Tom Nalepa, a biologist for the National Oceanic and Atmospheric Administration in Ann Arbor, Mich., said quaggas exploded in Lakes Huron and Michigan between 2000 and 2005 and have consumed food that's essential for small fish.
"Alewives, smelt and bloater populations have crashed in Lake Huron coincident with the expansion of quaggas," Nalepa said. The effect "trickles up," he said, so that with fewer small fish in the lakes, there's a significant shortage of food for larger fish. "As a result, Michigan has cut its stocking rates for coho and chinook salmon by 50 percent," he said.
Nalepa, who works at the Great Lakes Research Lab in Ann Arbor, said quagga mussels can live in deeper water than zebra mussels but aren't likely to spread far beyond the Duluth harbor.

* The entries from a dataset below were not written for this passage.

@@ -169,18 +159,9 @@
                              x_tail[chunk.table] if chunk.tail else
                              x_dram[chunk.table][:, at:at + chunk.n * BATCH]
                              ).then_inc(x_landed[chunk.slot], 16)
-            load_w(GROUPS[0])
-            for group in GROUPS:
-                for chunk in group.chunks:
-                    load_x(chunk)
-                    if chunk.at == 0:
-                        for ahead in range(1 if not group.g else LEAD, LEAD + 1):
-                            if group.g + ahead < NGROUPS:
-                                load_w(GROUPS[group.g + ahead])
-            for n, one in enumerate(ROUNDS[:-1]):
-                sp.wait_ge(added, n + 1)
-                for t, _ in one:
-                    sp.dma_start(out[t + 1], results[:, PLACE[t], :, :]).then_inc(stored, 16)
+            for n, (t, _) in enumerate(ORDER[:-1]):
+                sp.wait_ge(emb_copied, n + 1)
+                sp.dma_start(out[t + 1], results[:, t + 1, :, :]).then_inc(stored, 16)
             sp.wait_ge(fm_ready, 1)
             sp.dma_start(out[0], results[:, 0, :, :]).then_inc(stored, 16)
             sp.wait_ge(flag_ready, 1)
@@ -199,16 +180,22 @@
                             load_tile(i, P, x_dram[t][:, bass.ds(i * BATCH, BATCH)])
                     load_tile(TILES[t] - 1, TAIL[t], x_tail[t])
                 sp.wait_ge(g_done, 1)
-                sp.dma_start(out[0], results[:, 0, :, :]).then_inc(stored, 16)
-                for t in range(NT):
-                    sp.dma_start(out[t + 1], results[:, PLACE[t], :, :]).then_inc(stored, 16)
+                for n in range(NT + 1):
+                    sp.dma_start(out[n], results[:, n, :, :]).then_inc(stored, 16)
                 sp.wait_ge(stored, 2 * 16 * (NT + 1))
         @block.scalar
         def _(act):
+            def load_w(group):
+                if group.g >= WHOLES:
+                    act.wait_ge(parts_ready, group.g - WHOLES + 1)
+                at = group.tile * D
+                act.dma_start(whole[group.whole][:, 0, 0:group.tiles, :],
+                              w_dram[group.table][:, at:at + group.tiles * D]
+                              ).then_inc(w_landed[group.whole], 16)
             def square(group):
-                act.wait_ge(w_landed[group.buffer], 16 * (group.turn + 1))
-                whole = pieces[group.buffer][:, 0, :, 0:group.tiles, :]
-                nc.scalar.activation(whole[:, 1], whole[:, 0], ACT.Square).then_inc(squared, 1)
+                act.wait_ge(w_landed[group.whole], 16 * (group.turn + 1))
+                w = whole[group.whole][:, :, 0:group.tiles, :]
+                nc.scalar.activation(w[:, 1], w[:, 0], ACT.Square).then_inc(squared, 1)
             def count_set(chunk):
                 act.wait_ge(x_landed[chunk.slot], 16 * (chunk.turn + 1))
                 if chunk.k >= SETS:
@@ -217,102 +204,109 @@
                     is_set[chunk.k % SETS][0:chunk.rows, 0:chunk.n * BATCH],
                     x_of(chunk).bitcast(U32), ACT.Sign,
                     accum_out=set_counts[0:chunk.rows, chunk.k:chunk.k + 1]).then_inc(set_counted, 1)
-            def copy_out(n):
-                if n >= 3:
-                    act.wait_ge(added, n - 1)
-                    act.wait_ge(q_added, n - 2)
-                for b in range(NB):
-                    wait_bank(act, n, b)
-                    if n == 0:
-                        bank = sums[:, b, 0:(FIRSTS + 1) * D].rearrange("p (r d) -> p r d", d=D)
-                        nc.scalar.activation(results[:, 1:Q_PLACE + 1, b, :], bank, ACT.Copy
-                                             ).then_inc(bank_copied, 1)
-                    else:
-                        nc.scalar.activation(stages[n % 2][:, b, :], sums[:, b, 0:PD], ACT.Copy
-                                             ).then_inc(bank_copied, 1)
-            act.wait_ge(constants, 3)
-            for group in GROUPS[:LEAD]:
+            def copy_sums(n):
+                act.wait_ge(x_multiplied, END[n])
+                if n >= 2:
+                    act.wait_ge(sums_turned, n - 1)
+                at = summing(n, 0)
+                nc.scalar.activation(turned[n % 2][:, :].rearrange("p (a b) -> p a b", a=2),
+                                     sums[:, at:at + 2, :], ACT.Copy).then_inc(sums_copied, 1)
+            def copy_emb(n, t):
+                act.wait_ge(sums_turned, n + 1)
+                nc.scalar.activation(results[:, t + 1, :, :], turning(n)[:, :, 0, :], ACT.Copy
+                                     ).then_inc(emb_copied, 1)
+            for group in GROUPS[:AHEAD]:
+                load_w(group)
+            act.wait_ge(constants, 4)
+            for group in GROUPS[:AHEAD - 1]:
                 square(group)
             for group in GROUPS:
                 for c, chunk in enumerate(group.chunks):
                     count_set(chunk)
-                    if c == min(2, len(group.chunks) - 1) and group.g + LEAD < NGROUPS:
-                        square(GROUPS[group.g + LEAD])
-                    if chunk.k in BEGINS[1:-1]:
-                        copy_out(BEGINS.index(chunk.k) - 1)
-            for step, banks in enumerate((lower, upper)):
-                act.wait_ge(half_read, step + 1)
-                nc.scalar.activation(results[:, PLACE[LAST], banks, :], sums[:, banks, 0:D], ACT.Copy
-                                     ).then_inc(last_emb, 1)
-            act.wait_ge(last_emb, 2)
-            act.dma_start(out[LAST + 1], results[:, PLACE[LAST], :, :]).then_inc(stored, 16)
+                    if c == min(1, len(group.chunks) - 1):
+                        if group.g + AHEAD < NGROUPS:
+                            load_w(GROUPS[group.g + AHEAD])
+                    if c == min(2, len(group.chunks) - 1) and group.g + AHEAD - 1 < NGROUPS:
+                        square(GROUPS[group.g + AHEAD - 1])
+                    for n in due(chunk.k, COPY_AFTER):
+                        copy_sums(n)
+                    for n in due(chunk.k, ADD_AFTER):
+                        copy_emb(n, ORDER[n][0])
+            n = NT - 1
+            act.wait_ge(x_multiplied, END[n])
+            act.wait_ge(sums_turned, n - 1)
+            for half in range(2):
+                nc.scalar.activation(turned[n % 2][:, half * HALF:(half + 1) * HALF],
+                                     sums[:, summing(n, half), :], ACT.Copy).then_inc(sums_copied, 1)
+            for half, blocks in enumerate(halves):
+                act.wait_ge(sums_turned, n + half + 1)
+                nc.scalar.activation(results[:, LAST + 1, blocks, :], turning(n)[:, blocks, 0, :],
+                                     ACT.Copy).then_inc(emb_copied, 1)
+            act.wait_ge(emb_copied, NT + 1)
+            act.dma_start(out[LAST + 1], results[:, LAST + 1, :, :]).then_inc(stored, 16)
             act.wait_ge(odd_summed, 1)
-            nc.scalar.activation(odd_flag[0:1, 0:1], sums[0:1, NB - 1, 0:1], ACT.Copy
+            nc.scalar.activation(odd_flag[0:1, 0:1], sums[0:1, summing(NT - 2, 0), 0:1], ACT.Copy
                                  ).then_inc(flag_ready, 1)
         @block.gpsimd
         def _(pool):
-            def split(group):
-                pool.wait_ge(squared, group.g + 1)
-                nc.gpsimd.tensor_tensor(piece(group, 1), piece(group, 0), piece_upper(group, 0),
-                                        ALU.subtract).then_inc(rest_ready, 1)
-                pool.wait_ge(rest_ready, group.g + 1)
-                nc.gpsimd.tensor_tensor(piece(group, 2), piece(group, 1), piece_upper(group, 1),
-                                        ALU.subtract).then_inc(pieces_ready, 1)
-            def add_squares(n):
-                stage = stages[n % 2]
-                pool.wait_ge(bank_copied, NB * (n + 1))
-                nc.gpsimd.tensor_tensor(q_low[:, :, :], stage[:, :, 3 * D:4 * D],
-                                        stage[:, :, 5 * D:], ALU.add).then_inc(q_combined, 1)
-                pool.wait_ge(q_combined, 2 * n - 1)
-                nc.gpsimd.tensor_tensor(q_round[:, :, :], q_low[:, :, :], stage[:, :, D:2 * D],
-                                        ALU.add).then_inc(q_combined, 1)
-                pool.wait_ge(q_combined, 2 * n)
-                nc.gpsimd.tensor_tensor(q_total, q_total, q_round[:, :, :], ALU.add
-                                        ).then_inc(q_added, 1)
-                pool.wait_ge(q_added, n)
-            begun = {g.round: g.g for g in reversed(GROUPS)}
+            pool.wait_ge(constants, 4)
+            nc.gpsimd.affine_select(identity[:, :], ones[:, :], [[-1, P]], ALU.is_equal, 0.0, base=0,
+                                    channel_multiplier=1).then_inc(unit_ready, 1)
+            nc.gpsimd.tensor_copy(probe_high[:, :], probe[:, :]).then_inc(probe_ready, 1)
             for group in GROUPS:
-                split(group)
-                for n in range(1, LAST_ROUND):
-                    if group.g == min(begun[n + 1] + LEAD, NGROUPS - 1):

The mussels need calcium to thrive, he said, and most of Lake Superior outside the harbor has relatively low levels of it. As a result, Nalepa said he does not expect the quaggas to overtake large areas of lake bottom as they have in Lake Erie and other lakes with more calcium.
Doug Jensen, aquatic invasive species coordinator for the University of Minnesota's Sea Grant program, said the discovery of quaggas "doesn't bode well" for the harbor. Jensen said he will continue to work with state and federal authorities on boater education programs to prevent the mussels and other invaders from spreading to Minnesota's interior lakes and watersheds.